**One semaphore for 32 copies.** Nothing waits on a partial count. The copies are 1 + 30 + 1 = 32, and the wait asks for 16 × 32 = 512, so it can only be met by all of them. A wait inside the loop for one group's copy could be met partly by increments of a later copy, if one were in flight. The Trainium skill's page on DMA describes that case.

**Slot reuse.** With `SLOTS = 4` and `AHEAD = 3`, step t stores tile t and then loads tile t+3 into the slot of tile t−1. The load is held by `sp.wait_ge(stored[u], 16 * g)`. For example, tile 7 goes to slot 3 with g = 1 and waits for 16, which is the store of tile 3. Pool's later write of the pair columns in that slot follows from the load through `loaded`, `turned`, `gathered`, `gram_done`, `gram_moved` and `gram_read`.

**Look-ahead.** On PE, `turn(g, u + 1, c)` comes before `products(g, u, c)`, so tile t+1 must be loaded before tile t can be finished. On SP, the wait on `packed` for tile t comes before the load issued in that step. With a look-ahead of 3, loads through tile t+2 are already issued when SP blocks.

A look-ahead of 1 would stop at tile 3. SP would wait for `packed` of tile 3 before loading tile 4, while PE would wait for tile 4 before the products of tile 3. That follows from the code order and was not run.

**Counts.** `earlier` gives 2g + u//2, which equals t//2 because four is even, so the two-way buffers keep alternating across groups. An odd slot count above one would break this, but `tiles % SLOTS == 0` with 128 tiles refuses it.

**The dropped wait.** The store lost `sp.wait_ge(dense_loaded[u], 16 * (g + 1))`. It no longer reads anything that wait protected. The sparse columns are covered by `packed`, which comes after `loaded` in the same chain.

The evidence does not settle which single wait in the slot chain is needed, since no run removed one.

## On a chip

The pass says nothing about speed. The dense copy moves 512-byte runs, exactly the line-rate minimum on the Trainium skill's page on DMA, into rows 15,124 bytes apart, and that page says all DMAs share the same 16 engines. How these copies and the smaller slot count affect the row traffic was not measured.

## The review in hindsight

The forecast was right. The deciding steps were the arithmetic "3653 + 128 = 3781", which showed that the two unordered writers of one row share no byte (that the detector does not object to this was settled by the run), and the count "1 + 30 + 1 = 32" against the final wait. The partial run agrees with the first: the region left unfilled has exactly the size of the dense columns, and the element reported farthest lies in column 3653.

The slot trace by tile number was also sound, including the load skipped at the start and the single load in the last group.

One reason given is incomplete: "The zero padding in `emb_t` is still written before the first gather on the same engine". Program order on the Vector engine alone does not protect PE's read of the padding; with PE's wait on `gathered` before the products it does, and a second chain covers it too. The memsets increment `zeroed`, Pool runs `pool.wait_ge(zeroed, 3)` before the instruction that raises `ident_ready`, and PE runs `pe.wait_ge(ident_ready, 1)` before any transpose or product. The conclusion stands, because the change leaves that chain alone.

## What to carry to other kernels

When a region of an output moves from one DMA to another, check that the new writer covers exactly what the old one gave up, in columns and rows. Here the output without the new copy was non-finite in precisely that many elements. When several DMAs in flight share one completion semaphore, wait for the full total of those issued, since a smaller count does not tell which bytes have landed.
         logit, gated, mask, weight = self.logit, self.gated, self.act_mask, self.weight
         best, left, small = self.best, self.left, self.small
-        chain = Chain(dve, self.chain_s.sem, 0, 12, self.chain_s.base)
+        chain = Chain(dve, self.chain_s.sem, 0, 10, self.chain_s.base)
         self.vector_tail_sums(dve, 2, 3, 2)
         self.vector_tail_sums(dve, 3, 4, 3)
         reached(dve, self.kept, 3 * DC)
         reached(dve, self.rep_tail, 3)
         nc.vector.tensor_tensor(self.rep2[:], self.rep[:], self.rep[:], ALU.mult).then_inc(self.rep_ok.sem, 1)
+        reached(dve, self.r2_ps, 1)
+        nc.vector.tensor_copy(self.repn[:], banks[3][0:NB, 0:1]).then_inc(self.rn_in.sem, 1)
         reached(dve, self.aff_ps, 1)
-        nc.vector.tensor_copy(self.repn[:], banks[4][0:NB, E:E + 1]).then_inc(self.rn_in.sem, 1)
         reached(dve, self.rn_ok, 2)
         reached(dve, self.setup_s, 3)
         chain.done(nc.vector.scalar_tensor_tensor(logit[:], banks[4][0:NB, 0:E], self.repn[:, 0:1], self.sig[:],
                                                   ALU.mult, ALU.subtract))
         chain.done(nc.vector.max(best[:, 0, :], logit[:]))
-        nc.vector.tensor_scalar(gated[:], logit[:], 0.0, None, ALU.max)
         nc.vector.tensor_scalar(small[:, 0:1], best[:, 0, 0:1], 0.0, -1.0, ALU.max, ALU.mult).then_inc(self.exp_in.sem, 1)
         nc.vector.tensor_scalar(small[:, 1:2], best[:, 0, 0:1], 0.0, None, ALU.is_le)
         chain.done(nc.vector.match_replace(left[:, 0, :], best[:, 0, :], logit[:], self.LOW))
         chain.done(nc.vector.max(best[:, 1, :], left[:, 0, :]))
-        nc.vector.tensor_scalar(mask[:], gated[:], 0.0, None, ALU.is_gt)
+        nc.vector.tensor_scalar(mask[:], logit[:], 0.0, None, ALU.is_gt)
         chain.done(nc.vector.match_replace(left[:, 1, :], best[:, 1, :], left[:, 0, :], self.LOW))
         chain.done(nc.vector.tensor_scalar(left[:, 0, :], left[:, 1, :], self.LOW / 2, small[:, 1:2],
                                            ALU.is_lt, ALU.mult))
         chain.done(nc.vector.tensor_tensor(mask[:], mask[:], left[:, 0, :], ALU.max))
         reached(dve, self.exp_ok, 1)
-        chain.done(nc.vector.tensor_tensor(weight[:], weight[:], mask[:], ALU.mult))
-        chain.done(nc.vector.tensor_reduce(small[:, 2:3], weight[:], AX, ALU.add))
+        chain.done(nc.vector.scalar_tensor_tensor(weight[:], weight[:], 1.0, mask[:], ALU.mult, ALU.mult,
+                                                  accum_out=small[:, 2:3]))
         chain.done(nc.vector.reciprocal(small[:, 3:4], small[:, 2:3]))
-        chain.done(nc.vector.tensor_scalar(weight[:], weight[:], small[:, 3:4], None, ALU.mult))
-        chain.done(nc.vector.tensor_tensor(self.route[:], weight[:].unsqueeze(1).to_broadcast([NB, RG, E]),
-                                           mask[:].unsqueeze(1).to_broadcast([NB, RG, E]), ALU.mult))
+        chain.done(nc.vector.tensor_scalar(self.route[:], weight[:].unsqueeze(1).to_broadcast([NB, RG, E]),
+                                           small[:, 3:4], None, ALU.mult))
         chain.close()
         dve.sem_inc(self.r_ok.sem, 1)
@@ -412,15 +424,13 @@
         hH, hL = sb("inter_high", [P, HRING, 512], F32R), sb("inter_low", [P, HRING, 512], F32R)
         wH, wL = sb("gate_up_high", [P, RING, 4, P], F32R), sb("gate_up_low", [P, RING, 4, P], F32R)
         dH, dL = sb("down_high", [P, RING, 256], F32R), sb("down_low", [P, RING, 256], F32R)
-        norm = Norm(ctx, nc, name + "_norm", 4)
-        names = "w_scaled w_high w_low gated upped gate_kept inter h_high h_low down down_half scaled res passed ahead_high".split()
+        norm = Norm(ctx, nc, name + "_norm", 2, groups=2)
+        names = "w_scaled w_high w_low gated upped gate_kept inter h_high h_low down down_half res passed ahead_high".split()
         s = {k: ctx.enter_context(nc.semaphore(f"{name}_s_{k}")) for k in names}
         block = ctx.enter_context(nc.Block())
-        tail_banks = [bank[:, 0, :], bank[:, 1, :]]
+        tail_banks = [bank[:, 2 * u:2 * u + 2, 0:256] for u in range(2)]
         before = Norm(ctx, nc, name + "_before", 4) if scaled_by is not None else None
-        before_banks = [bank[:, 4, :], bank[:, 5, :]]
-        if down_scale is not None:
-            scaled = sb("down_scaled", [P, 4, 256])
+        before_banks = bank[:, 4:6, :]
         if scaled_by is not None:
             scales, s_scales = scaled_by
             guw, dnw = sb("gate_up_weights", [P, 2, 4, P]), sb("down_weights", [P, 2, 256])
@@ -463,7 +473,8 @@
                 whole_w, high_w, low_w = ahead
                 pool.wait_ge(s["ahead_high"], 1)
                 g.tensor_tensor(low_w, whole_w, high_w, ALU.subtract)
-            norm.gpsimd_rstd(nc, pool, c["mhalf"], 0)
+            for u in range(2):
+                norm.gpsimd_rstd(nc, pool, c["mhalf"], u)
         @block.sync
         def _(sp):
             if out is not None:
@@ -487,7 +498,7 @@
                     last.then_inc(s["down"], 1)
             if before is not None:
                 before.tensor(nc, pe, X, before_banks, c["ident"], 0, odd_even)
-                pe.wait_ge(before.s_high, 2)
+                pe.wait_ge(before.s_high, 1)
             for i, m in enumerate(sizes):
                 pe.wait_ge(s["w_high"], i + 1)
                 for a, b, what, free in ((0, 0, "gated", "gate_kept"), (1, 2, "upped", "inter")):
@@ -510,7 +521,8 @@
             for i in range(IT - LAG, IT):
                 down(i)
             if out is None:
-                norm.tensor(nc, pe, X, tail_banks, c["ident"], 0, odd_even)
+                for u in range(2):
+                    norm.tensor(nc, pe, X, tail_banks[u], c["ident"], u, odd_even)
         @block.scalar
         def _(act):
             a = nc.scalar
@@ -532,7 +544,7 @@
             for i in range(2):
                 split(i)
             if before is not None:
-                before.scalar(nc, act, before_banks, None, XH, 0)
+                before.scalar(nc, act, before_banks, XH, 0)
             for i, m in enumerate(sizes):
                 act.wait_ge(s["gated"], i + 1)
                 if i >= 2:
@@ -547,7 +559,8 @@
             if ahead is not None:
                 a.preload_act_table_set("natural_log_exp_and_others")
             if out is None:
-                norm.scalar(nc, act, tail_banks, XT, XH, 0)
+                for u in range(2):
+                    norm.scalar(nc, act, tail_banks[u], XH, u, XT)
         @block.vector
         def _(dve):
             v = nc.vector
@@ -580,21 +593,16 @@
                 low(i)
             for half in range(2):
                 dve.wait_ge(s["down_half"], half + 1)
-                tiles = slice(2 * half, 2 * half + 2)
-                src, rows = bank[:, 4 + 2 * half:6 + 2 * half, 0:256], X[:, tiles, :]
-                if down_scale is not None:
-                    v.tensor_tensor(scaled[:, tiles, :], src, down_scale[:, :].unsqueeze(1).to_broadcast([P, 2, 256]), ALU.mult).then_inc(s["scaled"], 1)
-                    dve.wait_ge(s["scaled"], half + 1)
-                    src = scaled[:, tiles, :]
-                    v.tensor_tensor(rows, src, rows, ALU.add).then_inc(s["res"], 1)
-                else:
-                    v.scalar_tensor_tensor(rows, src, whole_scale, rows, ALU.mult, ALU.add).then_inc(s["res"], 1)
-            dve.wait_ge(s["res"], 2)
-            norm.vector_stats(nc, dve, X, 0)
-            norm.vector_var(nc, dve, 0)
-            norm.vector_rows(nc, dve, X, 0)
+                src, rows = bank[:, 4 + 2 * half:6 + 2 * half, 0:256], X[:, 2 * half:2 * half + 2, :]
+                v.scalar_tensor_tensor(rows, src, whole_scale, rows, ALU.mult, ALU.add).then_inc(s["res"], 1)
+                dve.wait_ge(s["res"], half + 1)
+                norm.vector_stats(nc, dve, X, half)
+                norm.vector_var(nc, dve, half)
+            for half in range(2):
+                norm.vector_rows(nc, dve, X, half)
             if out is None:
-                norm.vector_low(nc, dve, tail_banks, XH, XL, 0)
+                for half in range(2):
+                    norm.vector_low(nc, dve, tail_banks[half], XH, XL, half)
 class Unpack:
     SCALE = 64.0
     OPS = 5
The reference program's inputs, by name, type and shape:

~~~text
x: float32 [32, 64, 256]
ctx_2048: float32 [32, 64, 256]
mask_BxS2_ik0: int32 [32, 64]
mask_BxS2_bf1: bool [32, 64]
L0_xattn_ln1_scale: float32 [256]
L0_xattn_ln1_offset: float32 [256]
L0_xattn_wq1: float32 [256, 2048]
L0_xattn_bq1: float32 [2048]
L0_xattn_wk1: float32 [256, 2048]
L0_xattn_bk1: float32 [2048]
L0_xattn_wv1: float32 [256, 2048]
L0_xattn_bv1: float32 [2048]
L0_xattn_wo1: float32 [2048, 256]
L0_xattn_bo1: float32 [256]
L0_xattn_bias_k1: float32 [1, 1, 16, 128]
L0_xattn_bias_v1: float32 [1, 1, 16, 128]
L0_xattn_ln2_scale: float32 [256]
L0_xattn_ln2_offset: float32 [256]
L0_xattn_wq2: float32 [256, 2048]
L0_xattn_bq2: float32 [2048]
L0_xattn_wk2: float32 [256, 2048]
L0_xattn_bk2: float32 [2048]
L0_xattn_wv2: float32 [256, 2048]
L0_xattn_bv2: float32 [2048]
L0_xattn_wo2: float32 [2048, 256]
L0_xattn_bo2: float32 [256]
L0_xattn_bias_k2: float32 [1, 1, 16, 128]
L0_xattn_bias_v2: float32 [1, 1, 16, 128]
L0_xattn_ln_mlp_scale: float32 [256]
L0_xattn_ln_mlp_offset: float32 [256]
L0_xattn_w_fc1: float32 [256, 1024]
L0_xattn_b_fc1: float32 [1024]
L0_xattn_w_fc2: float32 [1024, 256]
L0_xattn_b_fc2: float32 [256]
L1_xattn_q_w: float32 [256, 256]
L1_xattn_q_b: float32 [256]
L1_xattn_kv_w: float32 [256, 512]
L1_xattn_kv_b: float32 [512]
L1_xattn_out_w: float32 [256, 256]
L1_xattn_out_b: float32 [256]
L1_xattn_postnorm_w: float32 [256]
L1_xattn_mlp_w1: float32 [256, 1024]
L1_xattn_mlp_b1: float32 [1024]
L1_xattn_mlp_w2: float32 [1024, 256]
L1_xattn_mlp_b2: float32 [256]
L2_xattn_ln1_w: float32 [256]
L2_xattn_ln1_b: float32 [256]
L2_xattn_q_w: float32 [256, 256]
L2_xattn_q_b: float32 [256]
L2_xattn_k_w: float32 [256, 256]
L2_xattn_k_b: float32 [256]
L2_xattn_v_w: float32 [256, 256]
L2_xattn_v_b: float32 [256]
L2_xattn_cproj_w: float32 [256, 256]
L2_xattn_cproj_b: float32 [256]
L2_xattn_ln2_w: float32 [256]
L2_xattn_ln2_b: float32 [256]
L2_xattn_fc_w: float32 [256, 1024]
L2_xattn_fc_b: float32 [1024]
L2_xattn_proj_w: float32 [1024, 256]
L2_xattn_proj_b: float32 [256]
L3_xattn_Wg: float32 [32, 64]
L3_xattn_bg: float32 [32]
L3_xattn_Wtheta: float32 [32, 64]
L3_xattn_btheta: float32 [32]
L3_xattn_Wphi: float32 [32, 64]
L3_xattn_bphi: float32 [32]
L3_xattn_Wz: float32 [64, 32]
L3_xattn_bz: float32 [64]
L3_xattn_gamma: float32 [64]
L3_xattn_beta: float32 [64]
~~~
━━━━━━━━━━━━━━━━━━━━
## WHAT THE EXERCISE ASKS
Print exactly the lines of the listing above starting at the line containing "The evidence does" and ending at the line containing "## What to carry to other kernels", both included.

## OUTPUT FOR THIS EXERCISE
The evidence does not settle which single wait in the slot chain is needed, since no run removed one.

## On a chip

The pass says nothing about speed. The dense copy moves 512-byte runs, exactly the line-rate minimum on the Trainium skill's page on DMA, into rows 15,124 bytes apart, and that page says all DMAs share the same 16 engines. How these copies and the smaller slot count affect the row traffic was not measured.

## The review in hindsight

The forecast was right. The deciding steps were the arithmetic "3653 + 128 = 3781", which showed that the two unordered writers of one row share no byte (that the detector does not object to this was settled by the run), and the count "1 + 30 + 1 = 32" against the final wait. The partial run agrees with the first: the region left unfilled has exactly the size of the dense columns, and the element reported farthest lies in column 3653.

The slot trace by tile number was also sound, including the load skipped at the start and the single load in the last group.

One reason given is incomplete: "The zero padding in `emb_t` is still written before the first gather on the same engine". Program order on the Vector engine alone does not protect PE's read of the padding; with PE's wait on `gathered` before the products it does, and a second chain covers it too. The memsets increment `zeroed`, Pool runs `pool.wait_ge(zeroed, 3)` before the instruction that raises `ident_ready`, and PE runs `pe.wait_ge(ident_ready, 1)` before any transpose or product. The conclusion stands, because the change leaves that chain alone.

## What to carry to other kernels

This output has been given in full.